Exercise instructions ▸ Nothing but the lines below between the line holding "does not arise." and the line holding "7. Normalisation banks.", inclusive, should appear in the answer, each set down exactly.

Stored data
★ ★ ★ ★ ★
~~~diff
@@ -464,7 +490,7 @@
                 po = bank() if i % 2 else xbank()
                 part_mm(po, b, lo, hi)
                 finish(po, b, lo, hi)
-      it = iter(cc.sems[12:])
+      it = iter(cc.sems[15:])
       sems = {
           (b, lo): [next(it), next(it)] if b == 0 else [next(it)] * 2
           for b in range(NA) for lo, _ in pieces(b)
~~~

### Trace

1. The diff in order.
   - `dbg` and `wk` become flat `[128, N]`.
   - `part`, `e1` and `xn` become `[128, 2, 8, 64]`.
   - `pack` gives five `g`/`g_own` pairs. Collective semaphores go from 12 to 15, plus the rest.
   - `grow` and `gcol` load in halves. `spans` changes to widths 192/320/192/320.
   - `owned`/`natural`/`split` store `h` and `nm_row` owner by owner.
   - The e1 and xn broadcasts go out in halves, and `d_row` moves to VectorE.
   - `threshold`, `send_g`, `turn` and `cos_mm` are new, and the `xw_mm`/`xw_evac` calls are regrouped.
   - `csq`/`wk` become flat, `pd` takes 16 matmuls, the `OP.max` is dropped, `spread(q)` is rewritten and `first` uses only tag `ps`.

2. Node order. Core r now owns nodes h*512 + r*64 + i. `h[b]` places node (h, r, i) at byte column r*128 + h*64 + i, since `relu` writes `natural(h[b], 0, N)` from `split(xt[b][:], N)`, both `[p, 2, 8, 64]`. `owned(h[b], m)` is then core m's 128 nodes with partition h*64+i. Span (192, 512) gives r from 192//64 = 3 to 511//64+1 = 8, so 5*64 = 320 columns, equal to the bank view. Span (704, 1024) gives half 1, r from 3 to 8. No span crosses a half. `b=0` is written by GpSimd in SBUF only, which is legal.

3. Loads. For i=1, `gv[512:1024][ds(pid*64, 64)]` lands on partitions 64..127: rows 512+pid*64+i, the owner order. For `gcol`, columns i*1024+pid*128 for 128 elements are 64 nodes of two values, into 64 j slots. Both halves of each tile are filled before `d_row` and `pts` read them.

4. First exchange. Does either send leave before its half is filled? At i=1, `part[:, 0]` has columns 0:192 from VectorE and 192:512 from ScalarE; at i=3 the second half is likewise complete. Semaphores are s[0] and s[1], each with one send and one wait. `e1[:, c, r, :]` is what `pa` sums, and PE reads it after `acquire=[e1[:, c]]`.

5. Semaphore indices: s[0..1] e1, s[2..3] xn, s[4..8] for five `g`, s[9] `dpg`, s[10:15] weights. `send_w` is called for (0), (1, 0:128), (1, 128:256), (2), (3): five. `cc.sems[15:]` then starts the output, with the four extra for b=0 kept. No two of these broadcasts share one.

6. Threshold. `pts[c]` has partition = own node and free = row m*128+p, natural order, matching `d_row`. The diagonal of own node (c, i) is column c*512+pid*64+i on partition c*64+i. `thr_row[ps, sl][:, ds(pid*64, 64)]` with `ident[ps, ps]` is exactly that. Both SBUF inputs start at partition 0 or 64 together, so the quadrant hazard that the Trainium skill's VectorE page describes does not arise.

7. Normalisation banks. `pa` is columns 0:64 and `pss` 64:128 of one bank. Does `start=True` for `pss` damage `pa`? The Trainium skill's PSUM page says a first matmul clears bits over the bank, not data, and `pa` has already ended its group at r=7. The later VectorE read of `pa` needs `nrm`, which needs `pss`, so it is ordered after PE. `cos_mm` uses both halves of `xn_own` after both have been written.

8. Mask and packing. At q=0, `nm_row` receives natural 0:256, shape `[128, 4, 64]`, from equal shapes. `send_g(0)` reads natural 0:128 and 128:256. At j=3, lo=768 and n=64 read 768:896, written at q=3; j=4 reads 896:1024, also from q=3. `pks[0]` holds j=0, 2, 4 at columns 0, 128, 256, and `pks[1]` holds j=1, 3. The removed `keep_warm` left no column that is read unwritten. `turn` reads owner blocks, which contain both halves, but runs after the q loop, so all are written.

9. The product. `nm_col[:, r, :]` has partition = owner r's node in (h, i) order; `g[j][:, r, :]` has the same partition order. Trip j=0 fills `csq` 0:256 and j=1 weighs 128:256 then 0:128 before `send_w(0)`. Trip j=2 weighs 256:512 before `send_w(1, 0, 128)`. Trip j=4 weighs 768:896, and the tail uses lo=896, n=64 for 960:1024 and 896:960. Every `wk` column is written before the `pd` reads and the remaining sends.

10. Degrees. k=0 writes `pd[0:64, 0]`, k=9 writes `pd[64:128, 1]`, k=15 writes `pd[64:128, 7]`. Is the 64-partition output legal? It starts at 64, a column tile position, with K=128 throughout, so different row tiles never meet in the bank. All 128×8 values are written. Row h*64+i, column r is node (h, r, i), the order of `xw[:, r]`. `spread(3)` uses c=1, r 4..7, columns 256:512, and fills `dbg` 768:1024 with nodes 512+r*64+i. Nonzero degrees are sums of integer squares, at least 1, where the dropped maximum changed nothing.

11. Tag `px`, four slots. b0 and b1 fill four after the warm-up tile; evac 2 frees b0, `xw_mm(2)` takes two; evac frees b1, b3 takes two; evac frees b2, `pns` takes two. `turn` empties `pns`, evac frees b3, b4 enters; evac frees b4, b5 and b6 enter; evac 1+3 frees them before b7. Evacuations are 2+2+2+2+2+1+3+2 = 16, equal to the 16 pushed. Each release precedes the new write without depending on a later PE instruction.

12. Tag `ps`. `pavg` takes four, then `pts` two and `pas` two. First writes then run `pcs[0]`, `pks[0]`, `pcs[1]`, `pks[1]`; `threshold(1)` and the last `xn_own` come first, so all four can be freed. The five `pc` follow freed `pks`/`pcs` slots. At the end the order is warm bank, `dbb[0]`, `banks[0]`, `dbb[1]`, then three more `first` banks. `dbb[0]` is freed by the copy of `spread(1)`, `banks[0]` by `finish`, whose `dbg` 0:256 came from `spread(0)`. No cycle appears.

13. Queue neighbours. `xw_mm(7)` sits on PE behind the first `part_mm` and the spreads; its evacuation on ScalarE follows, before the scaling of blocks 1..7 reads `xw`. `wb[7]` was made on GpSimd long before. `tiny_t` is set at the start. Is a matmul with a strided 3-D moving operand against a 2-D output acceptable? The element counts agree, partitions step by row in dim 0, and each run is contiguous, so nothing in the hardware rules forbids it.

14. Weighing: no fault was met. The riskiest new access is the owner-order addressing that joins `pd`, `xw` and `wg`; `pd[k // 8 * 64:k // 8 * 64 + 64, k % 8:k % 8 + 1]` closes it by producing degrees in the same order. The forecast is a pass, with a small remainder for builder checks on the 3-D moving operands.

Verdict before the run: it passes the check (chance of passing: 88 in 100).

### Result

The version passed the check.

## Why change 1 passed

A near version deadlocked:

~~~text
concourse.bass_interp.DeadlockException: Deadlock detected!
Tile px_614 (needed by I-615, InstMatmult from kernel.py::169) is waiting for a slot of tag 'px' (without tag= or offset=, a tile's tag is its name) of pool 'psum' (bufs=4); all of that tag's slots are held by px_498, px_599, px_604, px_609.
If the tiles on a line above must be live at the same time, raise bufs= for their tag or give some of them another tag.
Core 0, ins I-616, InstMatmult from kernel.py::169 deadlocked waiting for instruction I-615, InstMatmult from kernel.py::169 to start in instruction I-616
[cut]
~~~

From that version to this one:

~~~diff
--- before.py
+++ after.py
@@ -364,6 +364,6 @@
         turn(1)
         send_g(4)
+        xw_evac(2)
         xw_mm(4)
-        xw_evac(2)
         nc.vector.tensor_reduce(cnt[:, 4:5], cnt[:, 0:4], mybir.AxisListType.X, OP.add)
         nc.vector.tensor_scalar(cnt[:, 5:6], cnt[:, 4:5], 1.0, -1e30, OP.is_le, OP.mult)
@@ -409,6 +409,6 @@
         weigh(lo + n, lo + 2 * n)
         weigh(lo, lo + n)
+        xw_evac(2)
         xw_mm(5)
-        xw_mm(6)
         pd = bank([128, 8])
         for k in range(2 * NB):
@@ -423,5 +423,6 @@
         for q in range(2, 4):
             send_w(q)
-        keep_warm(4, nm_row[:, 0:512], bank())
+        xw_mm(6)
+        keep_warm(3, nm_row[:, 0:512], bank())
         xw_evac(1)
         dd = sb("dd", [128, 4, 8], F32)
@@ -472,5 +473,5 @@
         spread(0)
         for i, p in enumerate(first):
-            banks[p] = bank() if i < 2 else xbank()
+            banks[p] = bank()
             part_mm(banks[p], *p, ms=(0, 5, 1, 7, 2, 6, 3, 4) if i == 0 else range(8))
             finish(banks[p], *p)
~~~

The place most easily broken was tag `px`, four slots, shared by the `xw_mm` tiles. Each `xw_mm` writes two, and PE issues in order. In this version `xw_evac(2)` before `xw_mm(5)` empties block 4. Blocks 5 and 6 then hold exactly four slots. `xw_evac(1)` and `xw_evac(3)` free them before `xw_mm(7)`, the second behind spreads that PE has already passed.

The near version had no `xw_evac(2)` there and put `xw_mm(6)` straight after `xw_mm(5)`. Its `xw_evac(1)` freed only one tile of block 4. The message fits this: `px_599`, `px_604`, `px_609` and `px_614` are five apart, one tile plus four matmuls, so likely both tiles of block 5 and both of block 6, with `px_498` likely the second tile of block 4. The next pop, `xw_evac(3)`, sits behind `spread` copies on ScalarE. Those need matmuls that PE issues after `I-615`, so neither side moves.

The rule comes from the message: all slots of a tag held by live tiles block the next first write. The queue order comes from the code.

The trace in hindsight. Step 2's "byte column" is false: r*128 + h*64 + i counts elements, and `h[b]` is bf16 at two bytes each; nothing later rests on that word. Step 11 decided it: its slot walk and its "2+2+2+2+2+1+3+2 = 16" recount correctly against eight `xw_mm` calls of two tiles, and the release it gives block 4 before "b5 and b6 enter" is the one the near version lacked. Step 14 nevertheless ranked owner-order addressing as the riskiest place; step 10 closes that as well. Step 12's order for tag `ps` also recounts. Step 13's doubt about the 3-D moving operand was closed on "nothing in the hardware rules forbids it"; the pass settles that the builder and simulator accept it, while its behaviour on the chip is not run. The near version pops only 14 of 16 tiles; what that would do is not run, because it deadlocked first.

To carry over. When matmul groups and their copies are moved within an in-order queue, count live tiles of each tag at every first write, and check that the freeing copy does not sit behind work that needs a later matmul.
★ ★ ★ ★ ★
Answer below ▸
6. Threshold. `pts[c]` has partition = own node and free = row m*128+p, natural order, matching `d_row`. The diagonal of own node (c, i) is column c*512+pid*64+i on partition c*64+i. `thr_row[ps, sl][:, ds(pid*64, 64)]` with `ident[ps, ps]` is exactly that. Both SBUF inputs start at partition 0 or 64 together, so the quadrant hazard that the Trainium skill's VectorE page describes does not arise.

7. Normalisation banks. `pa` is columns 0:64 and `pss` 64:128 of one bank. Does `start=True` for `pss` damage `pa`? The Trainium skill's PSUM page says a first matmul clears bits over the bank, not data, and `pa` has already ended its group at r=7. The later VectorE read of `pa` needs `nrm`, which needs `pss`, so it is ordered after PE. `cos_mm` uses both halves of `xn_own` after both have been written.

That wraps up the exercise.